The new weather system, dubbed Nate, strengthened into a tropical storm in the western Caribbean Sea near Nicaragua on Thursday morning. It pounded Central America with rain heavy, causing deadly flash floods and mudslides. Some areas could see up to 15 inches of rain through the weekend, according to the National Hurricane Center.

Tropical Storm Nate will traverse the northwestern Caribbean Sea Friday and reach the eastern coast of the Yucatan Peninsula early Friday evening. The storm's center was churning about 175 miles south-southeast of Cozumel, Mexico, and racing toward the north-northwest at 21 mph as of 11 a.m. ET. Maximum sustained winds were 50 mph, according to the National Hurricane Center.

"Strengthening is forecast during the next couple of days, and Nate is expected to become a hurricane by the time it reaches the northern Gulf of Mexico," the National Hurricane Center said in its latest advisory.

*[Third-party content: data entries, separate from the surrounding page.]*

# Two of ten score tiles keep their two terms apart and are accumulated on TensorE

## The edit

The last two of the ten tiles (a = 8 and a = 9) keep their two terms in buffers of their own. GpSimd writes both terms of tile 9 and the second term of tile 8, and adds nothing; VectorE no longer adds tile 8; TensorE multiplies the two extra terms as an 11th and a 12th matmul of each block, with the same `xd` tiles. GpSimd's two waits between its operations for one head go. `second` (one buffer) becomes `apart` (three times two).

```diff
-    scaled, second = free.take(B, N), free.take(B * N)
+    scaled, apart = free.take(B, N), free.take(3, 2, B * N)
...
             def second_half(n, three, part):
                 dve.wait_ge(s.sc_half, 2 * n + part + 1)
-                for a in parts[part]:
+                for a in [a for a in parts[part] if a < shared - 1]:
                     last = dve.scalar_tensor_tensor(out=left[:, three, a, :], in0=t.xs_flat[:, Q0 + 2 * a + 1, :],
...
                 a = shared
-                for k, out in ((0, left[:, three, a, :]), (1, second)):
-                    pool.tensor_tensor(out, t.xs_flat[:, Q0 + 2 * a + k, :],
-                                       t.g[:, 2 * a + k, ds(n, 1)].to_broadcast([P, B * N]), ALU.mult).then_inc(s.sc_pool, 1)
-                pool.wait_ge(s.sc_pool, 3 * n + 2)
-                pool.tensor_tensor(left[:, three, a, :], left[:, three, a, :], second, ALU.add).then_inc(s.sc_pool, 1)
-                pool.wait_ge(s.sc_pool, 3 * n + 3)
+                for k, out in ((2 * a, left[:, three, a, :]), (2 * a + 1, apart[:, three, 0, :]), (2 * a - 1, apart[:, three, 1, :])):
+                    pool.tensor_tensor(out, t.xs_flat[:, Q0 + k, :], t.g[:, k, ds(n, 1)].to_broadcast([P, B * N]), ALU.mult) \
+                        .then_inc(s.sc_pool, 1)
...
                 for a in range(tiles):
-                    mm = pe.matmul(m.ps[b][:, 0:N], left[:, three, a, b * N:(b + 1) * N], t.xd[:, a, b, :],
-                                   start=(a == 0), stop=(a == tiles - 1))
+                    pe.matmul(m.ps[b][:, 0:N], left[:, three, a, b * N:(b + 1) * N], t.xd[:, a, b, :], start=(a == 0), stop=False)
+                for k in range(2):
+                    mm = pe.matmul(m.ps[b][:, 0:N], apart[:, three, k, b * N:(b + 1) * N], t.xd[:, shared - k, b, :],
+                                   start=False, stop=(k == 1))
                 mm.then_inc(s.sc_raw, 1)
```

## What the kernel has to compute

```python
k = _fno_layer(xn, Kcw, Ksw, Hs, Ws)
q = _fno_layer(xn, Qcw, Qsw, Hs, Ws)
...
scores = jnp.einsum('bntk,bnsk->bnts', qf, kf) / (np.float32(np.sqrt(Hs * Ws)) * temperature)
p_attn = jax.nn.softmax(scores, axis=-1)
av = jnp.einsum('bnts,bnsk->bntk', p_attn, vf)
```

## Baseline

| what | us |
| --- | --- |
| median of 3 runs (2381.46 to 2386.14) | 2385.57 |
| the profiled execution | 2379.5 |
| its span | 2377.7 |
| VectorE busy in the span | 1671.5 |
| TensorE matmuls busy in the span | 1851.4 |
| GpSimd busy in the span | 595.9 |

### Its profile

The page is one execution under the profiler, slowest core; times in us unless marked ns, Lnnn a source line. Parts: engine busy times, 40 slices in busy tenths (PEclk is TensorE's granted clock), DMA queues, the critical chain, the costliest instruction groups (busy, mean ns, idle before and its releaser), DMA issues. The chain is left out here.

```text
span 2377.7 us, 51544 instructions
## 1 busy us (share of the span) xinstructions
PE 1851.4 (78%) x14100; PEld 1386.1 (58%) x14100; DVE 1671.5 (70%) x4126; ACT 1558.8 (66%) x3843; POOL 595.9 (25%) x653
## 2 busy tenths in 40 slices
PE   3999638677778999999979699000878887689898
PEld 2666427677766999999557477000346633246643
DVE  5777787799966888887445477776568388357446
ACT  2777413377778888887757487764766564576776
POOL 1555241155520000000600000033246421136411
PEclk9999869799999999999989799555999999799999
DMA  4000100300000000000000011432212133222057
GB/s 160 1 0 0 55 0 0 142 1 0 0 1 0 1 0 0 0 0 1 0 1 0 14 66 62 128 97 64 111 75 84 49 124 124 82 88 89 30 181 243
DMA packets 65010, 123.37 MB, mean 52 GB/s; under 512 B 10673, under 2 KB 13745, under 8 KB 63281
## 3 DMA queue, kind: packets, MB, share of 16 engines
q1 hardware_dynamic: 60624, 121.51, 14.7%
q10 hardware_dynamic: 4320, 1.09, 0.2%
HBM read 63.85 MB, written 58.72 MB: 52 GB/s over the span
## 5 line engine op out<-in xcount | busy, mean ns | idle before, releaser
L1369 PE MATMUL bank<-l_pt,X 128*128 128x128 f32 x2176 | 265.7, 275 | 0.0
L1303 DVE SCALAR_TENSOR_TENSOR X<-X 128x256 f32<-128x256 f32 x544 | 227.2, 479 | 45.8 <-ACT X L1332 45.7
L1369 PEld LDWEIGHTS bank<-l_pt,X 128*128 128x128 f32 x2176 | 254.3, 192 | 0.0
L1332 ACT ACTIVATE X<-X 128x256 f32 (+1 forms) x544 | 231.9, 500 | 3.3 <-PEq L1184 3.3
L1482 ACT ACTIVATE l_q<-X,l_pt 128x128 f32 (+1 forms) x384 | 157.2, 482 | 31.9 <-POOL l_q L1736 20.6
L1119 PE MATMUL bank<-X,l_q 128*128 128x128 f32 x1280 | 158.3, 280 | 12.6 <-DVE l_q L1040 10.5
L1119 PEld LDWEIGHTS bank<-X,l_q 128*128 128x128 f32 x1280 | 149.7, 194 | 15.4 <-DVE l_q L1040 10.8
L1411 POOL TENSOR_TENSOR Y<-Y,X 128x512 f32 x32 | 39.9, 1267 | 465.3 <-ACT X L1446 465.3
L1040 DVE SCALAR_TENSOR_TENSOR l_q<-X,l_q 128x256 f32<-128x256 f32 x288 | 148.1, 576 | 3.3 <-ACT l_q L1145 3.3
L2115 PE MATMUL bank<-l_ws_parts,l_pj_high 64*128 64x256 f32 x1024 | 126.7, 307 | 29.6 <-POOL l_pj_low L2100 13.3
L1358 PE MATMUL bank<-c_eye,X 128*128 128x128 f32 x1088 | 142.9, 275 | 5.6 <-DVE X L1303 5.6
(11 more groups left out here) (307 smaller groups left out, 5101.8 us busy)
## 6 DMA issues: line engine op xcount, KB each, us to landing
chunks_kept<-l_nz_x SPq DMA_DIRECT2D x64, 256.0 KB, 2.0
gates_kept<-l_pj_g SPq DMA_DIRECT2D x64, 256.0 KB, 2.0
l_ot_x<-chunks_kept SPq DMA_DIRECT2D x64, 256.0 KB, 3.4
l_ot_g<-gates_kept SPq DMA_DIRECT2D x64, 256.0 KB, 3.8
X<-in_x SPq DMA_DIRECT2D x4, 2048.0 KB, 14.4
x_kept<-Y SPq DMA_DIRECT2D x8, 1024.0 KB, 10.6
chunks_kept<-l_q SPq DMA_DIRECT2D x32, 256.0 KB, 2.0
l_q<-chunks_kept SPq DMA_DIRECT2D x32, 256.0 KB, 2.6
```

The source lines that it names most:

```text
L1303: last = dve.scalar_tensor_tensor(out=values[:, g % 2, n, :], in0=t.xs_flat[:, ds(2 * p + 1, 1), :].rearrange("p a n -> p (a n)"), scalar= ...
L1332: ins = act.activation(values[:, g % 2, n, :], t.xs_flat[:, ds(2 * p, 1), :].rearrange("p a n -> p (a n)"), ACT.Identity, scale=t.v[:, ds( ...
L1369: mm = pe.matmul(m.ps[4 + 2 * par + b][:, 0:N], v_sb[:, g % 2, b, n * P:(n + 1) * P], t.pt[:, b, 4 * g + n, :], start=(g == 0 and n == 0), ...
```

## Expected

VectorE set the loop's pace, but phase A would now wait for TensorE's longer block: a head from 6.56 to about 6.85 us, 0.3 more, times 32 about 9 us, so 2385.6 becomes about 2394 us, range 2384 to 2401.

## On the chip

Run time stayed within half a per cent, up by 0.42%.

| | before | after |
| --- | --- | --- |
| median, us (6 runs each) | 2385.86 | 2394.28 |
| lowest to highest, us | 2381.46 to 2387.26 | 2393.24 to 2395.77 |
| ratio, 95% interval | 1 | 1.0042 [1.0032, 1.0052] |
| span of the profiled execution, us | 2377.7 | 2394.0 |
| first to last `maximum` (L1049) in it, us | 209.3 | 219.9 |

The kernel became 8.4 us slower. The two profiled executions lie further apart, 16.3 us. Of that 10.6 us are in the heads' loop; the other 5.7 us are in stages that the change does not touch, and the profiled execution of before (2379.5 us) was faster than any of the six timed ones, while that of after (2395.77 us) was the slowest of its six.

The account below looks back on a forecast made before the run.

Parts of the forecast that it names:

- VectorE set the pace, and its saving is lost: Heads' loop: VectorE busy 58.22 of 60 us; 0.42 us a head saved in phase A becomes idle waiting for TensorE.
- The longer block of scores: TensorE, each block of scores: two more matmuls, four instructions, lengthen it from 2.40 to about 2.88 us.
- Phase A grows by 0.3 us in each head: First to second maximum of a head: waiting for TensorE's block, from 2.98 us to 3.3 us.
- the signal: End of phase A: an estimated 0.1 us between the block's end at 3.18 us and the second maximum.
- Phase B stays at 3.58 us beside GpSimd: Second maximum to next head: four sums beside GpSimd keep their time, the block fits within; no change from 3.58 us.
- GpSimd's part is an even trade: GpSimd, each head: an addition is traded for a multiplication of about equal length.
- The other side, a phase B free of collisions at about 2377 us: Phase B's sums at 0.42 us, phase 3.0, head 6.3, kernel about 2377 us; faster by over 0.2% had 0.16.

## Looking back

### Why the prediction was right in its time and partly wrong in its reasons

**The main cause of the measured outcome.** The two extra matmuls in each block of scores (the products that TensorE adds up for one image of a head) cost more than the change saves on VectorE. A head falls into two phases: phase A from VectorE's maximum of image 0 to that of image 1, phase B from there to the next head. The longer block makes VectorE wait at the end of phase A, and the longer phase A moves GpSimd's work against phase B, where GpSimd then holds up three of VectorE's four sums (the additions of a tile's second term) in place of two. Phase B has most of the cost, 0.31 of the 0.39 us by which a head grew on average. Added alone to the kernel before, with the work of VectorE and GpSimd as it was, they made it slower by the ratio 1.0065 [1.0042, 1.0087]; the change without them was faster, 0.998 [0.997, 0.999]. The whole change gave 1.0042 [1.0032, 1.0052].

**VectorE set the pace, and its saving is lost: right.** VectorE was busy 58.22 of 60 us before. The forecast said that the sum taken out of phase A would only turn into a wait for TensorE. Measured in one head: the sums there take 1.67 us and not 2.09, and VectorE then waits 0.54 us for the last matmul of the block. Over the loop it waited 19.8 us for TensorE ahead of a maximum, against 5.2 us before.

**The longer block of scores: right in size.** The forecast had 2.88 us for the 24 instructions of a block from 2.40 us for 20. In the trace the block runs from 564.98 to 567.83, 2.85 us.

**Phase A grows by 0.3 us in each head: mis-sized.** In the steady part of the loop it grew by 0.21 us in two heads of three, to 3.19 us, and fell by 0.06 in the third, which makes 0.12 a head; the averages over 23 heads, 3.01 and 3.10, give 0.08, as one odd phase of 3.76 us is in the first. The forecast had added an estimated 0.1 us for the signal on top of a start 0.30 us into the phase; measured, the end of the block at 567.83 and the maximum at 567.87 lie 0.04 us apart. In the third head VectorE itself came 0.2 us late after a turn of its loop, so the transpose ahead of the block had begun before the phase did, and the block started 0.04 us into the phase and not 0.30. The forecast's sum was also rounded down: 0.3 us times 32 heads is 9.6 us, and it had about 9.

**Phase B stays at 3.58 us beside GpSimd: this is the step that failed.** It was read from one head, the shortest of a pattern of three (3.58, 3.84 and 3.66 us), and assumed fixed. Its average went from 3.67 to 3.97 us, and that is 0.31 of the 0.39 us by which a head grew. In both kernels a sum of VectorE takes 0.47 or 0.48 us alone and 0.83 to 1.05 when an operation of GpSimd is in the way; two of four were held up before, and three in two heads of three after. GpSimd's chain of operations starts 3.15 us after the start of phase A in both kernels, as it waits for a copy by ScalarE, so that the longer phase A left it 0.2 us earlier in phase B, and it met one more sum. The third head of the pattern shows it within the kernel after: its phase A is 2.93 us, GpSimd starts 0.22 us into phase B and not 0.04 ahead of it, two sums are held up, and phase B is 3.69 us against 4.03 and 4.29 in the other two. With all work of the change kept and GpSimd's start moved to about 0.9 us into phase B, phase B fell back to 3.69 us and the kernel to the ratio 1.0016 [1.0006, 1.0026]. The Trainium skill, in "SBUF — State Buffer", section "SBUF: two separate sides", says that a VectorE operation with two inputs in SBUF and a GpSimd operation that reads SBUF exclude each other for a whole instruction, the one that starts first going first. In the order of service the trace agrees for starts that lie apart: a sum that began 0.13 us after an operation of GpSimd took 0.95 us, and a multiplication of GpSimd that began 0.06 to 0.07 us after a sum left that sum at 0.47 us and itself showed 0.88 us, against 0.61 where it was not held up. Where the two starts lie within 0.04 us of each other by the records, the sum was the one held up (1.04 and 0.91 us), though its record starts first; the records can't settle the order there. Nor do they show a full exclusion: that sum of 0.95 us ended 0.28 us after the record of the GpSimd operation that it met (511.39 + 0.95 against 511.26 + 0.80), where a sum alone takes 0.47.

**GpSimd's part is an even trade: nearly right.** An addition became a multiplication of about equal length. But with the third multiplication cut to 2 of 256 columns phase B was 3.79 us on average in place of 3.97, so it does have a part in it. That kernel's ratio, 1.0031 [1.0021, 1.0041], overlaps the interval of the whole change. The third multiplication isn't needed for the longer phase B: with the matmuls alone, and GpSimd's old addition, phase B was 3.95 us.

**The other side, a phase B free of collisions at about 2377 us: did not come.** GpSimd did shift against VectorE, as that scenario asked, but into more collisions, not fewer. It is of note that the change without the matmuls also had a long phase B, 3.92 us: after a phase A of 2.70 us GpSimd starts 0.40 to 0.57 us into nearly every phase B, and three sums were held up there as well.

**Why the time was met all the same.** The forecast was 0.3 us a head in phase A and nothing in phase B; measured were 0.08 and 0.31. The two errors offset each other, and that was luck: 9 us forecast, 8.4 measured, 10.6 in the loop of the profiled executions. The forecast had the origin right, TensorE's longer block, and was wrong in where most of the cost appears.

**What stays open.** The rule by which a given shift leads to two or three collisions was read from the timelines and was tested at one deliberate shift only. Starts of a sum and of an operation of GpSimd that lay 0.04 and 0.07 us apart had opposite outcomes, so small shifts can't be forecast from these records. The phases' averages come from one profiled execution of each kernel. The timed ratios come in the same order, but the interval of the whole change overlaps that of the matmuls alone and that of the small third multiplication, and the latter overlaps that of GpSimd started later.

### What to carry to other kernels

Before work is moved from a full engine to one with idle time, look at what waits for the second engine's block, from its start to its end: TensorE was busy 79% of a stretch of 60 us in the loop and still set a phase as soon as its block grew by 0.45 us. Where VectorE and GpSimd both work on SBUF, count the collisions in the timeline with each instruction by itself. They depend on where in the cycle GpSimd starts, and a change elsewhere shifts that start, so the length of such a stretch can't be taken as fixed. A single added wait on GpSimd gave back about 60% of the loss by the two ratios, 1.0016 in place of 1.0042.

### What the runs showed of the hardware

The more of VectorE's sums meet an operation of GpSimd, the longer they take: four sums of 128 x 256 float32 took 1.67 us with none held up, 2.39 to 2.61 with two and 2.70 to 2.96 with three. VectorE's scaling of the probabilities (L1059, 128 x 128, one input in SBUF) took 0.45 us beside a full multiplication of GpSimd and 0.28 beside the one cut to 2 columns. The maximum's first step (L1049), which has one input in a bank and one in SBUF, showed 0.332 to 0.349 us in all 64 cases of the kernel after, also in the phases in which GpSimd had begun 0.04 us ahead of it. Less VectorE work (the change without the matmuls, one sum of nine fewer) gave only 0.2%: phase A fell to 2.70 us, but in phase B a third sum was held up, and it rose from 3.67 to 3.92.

Nate is forecast to approach southeastern Louisiana early Sunday, making landfall as a Category 1 hurricane somewhere between New Orleans and Mobile, Alabama.

In preparation for the storm, Alabama Gov. Kay Ivey issued a statewide state of emergency that went into effect at 7 a.m. ET Friday. Florida Gov. Rick Scott on Thursday declared a state of emergency in 29 countries.

Oil and gas companies began evacuating six production platforms on Thursday, according to the Bureau of Safety Environmental Enforcement. While one movable rig was taken out of the storm's path, no drilling rigs have been evacuated.

Nate could drop 3 to 6 inches of rain in states along the central U.S. Gulf Coast, with some areas getting as much as 12 inches. Tropical storm conditions and hurricane conditions are possible within the designated watch areas Saturday night.

Meanwhile, a storm surge is expected to raise water levels by as much as 4 to 7 feet from Louisiana to the Alabama-Florida border, according to the National Hurricane Center.